LFOB is only good when headwinds don’t change and there’s no return from the fuel pump to the tank (either vapor or fuel line proper). I can see the concept of LFOB useful in airline – jet operations where headwind has a marginal impact on time aloft. But in SEP? A 20 knot change will have a lot of impact on trip time, and unless one is flying over land or familiar (and prepared) with the ETP practice, seeing the LFOB go negative over water won’t help much.
IME, over many flights, I have not yet had a significant change.
Usually the reason is that the winds don’t actually change. But also the maths works in your favour in that if you get a sudden headwind in the last hour of a 5hr flight, its effect on the LFOB is very small – because most of the fuel leading to the LFOB which was computed when the headwind started to be seen had already been burnt.
I have often seen negative LFOB. It’s normal during climb.
I don’t know how you fly, but i make a fuel calculation before I go and then in flight I can compare my LFOB with my calculation and will know if I’m on the safe side or used too much. That’s what the totalizers are great for, for every waypoint you see the LFOB and then you can make your decisions based on that.
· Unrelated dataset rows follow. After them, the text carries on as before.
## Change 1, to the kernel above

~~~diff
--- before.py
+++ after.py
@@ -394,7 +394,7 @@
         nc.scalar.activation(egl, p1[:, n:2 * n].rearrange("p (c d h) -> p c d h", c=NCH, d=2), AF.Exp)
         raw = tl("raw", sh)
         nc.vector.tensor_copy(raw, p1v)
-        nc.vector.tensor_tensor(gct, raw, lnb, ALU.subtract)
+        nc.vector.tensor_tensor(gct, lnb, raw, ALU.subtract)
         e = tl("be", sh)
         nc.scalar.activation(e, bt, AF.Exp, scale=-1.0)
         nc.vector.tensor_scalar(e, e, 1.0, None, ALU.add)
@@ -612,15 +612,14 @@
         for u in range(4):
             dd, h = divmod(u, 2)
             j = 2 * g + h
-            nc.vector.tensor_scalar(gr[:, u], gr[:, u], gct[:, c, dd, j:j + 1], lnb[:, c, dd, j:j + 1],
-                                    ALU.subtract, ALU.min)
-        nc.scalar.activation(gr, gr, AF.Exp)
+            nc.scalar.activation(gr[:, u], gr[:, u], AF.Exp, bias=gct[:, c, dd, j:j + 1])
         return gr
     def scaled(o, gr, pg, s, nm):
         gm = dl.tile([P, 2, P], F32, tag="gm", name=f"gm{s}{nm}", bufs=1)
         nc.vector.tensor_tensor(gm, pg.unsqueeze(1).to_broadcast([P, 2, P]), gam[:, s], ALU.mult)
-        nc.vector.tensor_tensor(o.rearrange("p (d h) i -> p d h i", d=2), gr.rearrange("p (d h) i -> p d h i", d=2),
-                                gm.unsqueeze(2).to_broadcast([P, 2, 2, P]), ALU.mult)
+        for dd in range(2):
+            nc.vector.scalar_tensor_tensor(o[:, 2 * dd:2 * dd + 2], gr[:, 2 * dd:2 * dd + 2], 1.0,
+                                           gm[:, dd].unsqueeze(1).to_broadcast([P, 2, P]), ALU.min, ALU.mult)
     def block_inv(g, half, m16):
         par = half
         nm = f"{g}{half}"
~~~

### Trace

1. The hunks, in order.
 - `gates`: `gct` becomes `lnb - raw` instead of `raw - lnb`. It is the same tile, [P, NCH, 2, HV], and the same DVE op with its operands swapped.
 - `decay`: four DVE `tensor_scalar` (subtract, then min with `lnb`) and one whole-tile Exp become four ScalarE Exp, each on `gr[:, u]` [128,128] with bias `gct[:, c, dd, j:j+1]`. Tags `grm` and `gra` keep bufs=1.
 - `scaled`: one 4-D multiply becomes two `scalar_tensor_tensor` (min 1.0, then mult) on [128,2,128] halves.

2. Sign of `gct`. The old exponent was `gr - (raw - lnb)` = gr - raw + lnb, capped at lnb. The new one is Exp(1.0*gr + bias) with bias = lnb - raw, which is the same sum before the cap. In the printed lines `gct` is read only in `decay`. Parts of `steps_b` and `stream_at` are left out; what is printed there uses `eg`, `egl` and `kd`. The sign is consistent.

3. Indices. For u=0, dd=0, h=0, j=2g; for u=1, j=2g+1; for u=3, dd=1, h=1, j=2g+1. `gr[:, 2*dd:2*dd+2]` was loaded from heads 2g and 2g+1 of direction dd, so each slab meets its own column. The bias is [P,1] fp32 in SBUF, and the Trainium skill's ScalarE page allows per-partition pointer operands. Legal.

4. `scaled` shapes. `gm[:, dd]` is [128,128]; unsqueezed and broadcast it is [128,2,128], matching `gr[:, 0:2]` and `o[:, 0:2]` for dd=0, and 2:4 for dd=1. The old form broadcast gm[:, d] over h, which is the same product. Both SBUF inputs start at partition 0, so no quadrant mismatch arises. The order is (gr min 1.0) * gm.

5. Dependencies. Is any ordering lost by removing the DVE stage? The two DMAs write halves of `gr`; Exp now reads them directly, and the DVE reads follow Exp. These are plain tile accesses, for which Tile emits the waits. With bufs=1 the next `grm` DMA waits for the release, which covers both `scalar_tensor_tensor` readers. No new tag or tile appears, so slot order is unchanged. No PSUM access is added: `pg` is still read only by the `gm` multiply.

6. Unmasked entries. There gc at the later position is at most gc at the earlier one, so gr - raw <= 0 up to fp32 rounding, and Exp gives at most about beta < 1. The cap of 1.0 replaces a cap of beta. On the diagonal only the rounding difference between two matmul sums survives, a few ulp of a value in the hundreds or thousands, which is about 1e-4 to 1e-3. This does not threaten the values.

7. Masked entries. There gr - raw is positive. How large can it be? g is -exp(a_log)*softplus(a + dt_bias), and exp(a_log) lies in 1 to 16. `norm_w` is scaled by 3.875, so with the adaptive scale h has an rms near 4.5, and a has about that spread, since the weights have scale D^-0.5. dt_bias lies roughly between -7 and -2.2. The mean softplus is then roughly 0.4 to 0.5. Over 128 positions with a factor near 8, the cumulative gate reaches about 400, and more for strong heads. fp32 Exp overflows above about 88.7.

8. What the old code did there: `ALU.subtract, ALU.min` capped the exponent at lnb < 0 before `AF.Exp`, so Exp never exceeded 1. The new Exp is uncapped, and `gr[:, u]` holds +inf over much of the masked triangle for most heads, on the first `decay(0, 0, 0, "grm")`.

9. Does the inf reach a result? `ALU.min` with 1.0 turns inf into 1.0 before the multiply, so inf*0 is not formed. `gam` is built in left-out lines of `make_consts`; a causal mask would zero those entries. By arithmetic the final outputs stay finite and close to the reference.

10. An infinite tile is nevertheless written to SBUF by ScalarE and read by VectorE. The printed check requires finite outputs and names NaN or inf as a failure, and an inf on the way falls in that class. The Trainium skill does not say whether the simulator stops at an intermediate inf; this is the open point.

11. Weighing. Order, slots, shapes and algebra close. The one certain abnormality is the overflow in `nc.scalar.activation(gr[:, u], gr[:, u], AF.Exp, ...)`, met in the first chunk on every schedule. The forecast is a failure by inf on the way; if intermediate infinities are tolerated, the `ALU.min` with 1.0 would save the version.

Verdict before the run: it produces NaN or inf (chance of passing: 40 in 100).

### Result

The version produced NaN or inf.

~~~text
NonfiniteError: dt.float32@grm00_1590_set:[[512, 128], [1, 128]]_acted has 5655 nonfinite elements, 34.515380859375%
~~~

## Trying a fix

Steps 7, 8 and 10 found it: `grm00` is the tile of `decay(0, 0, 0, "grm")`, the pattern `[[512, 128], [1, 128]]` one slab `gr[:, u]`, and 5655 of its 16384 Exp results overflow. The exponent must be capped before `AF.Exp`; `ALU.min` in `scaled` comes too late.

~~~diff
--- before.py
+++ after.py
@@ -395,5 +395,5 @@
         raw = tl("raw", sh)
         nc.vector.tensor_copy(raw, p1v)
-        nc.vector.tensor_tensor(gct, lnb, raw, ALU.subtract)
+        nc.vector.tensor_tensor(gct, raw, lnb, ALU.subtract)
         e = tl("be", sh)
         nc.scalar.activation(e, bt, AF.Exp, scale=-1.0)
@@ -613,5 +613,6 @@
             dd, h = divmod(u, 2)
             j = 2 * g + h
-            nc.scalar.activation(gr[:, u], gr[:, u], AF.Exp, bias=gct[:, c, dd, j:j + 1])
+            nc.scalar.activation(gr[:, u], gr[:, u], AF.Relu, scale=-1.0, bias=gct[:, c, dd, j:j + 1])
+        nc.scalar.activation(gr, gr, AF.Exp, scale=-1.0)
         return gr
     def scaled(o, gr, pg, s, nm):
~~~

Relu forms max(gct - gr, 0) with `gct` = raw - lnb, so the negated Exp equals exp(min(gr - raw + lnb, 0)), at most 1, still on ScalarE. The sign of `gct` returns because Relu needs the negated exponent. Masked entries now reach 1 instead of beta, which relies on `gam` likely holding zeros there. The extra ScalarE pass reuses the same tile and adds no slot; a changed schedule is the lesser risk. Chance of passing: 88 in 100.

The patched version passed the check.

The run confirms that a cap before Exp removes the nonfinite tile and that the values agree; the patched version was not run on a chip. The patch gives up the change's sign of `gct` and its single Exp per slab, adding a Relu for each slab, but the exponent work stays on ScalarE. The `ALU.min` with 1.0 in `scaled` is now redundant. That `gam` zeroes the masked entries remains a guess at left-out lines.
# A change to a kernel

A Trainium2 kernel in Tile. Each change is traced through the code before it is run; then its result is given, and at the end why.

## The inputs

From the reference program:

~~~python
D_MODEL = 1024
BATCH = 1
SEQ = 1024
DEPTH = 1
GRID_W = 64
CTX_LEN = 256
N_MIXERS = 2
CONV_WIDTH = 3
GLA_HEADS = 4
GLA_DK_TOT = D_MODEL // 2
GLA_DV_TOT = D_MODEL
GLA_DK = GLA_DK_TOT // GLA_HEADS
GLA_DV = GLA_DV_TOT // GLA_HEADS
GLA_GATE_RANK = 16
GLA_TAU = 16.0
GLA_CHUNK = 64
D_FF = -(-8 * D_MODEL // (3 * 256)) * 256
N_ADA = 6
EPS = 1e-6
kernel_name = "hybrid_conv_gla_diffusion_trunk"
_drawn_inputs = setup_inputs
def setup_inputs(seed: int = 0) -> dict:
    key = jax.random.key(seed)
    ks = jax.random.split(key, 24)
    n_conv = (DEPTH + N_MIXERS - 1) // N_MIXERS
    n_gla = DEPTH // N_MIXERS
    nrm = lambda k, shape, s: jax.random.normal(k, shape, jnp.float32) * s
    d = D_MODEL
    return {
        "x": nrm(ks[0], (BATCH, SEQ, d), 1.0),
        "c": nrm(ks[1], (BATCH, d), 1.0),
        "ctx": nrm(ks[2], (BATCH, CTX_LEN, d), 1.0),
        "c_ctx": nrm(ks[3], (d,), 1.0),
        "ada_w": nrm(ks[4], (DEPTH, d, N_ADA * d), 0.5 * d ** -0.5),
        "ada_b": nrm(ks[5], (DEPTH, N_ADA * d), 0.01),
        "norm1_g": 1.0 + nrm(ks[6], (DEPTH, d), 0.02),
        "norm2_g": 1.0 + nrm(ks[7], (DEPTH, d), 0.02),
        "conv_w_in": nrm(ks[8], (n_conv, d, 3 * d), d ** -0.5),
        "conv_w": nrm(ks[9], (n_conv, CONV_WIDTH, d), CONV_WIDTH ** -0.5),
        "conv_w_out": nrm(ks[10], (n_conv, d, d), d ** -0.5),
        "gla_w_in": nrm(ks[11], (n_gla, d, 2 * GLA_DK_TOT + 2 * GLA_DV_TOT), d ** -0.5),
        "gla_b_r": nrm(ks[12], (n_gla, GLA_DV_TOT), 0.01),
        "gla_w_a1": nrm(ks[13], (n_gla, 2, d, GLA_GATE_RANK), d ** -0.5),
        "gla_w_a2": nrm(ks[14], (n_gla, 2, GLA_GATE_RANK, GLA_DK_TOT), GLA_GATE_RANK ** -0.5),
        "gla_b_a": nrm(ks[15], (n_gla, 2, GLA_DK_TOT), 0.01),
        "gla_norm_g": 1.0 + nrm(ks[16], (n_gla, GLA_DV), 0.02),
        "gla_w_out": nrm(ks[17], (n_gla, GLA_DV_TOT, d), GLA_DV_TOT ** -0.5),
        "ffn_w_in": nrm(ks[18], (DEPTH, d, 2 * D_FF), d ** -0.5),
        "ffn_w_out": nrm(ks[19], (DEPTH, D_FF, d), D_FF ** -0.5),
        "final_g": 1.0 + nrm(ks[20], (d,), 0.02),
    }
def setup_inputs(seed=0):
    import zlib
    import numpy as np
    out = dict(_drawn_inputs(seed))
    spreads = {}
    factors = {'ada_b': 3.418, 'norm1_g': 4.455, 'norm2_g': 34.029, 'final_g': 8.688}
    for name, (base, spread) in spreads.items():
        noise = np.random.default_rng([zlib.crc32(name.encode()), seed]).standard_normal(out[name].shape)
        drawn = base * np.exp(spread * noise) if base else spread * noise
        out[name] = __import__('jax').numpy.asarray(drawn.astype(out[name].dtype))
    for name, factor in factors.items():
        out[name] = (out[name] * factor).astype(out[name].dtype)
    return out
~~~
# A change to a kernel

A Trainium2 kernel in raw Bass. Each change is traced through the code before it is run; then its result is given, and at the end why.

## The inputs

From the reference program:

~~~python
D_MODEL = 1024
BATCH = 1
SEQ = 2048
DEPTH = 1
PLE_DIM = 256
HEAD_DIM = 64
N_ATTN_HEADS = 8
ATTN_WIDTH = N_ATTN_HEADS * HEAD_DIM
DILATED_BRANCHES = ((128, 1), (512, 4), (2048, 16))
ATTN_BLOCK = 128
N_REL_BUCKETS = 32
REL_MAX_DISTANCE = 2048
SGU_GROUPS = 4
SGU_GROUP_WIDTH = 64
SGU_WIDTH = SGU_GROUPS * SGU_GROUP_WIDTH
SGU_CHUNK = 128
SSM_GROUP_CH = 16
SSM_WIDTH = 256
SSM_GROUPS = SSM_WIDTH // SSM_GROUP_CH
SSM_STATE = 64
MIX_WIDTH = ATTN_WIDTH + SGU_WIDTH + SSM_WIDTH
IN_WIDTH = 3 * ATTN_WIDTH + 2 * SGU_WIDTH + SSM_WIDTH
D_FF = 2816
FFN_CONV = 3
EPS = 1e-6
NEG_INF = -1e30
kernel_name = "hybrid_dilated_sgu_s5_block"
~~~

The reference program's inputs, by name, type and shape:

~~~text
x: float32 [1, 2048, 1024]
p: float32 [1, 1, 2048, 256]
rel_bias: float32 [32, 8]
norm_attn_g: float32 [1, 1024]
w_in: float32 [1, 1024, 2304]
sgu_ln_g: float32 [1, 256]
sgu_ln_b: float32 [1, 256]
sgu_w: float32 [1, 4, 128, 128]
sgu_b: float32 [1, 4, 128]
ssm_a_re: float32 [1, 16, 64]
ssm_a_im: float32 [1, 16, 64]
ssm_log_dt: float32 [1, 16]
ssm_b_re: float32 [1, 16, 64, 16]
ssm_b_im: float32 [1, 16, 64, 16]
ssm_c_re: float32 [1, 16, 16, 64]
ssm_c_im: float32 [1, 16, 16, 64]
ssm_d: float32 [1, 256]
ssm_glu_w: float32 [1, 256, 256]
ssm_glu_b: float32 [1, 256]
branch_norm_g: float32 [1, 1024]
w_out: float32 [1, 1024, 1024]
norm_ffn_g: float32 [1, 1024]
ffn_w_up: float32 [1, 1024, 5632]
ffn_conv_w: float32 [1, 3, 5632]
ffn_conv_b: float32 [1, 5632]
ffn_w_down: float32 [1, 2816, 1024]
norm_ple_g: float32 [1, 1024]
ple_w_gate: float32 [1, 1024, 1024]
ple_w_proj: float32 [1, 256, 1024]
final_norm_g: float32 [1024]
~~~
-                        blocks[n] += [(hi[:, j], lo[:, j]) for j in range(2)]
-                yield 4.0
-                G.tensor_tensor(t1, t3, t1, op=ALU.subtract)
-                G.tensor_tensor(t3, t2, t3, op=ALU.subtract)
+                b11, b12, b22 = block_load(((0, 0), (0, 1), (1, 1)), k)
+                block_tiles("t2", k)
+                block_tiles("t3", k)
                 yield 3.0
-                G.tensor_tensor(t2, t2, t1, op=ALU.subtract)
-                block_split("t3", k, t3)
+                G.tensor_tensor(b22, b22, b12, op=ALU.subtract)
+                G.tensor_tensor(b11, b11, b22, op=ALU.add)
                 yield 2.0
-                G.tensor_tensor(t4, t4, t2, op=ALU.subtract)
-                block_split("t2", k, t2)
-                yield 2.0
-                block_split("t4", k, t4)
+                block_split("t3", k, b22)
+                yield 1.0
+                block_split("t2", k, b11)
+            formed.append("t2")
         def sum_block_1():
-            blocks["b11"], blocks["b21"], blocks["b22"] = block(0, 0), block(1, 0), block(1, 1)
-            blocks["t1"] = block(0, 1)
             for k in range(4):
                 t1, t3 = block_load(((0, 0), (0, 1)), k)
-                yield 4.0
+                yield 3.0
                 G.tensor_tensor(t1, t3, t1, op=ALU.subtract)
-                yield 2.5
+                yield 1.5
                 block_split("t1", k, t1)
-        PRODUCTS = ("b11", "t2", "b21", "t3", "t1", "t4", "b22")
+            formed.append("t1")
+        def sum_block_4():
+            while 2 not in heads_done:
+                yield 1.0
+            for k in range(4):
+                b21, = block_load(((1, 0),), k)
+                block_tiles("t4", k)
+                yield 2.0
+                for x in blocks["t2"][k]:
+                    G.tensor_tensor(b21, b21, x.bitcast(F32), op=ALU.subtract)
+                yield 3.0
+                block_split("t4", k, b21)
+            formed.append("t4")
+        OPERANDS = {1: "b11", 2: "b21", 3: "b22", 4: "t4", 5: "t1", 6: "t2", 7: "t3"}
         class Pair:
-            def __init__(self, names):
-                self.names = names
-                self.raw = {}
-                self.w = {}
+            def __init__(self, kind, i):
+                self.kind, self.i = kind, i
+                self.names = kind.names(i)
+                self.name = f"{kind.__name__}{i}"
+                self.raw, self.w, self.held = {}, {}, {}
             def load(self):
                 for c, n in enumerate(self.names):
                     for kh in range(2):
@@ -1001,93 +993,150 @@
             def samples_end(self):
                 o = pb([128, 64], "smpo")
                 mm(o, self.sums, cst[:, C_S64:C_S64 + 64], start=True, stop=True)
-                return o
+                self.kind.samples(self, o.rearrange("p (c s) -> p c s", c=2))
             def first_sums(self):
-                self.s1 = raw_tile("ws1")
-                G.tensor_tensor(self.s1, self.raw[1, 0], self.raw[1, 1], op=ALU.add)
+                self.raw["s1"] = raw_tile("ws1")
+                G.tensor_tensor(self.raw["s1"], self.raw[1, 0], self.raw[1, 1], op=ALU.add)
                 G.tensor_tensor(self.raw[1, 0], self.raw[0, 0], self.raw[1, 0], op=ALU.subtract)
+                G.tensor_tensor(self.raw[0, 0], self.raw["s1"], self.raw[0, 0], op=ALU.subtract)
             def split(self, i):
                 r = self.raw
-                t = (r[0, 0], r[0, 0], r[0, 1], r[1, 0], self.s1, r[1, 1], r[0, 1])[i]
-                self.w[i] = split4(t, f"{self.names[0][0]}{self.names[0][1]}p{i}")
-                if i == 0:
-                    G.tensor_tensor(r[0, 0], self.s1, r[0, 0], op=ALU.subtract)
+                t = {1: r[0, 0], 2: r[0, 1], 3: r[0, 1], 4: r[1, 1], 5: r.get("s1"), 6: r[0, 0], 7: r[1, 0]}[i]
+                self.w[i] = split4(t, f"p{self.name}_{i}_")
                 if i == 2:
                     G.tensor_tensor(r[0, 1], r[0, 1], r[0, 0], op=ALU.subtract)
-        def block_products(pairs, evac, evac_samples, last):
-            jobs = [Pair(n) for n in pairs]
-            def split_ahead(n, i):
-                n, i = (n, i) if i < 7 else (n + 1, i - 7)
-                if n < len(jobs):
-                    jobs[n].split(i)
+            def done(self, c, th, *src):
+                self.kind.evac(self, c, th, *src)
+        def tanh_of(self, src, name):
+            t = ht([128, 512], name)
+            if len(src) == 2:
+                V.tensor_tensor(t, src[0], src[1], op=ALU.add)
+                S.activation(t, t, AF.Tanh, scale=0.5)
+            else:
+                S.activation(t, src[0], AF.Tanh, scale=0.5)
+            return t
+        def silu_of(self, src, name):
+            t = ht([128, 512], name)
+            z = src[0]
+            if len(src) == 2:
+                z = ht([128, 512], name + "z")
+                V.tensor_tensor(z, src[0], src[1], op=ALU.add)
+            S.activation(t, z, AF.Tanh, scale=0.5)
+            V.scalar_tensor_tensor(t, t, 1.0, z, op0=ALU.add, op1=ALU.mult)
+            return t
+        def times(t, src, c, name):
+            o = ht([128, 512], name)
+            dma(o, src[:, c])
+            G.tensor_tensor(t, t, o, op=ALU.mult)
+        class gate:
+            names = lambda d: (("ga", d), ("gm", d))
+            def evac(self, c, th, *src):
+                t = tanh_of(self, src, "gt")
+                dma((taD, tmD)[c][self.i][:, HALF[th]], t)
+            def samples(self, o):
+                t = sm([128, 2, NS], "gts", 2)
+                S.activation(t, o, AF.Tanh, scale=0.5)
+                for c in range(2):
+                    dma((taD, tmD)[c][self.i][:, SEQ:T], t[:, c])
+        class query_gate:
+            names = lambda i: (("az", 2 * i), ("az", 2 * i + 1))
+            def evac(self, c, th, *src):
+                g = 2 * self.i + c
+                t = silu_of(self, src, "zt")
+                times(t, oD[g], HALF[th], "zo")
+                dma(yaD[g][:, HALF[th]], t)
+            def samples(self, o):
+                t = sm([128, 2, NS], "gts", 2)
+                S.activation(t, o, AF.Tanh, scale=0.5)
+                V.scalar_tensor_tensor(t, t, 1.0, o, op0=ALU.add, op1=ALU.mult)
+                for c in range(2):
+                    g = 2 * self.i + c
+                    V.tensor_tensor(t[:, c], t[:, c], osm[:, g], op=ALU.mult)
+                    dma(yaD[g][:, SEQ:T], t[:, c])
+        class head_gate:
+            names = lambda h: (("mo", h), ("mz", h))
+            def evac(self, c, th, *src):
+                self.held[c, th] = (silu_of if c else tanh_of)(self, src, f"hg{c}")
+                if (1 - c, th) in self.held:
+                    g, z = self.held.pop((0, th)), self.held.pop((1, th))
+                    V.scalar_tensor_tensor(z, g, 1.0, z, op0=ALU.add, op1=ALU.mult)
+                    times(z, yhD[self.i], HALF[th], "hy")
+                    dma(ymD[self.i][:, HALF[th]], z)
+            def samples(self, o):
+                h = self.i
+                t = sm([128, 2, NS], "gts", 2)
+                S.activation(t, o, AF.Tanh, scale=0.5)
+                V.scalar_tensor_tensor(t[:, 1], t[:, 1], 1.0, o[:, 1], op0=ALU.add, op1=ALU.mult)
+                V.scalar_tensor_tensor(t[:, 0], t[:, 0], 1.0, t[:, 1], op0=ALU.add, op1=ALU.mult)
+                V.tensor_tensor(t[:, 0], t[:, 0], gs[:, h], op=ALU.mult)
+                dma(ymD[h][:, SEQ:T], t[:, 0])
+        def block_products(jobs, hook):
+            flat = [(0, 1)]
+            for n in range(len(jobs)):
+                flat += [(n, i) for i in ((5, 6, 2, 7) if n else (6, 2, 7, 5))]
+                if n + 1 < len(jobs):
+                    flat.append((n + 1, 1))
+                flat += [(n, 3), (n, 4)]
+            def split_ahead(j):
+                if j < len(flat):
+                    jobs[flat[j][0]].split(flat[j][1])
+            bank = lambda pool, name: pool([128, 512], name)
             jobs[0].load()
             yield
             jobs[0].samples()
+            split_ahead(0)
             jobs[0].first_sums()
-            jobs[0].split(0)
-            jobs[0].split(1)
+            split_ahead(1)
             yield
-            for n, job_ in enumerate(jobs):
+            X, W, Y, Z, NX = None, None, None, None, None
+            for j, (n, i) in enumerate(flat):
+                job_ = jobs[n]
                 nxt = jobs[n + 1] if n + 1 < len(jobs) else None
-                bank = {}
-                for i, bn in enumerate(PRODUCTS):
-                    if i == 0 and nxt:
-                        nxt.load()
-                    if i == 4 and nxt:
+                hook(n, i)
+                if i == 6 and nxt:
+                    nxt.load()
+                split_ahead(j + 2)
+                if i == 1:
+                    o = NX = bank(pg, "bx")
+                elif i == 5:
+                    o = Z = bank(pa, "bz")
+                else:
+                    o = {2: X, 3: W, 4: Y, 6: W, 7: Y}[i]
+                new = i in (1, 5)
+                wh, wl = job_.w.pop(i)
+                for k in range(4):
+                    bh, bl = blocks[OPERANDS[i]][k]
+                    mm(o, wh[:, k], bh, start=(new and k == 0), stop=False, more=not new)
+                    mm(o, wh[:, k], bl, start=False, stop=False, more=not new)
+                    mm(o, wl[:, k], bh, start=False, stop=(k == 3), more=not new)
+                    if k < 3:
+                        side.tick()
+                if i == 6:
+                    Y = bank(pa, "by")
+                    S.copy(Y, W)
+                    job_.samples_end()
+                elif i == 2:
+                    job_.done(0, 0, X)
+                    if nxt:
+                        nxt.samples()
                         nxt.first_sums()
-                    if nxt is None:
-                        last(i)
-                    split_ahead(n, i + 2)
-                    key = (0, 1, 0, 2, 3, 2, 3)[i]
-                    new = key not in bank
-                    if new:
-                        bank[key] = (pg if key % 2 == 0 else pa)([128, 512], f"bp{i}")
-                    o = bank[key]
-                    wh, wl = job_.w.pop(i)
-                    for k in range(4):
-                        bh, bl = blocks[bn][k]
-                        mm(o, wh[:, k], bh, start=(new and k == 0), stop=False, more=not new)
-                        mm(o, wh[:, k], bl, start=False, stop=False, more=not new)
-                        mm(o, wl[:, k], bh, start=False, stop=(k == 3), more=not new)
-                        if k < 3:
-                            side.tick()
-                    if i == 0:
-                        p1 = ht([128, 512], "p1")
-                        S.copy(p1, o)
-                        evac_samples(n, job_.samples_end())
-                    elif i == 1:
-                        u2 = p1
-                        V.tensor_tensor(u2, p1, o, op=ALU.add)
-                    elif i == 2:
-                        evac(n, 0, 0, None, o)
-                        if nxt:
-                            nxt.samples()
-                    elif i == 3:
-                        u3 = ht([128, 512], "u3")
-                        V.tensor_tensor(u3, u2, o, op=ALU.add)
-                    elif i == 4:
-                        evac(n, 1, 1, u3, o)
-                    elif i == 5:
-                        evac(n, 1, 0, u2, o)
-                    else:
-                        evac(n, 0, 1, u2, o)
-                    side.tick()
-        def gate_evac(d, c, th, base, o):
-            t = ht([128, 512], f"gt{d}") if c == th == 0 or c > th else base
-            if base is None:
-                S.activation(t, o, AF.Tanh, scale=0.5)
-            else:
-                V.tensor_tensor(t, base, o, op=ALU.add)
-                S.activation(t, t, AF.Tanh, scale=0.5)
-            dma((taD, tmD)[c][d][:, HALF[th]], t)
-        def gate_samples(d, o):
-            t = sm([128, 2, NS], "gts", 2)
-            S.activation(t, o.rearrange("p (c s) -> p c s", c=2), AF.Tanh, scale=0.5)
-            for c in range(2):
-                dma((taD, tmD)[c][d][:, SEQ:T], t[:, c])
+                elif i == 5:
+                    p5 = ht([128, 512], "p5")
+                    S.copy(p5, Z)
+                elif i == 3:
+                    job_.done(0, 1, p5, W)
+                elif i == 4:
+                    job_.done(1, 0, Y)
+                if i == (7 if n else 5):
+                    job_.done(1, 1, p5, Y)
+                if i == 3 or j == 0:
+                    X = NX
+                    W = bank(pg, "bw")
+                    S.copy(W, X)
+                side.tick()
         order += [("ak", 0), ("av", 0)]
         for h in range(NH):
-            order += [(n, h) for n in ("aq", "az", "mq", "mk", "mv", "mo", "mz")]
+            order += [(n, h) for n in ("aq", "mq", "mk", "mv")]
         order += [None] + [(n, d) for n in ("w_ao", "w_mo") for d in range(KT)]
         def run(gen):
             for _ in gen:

for every waypoint you see the LFOB
I suspect you mean “for every waypoint you see the FOB”.
That is how classical fuel planning was done. You had the FOB on the plog, for each WP.
The problem was that without a totaliser you didn’t know how much fuel you actually had 
So the next best thing was having the ETA to each WP and if you were making the planned ETA then you knew the GS was as planned. Still a big assumption but it works if you know your plane.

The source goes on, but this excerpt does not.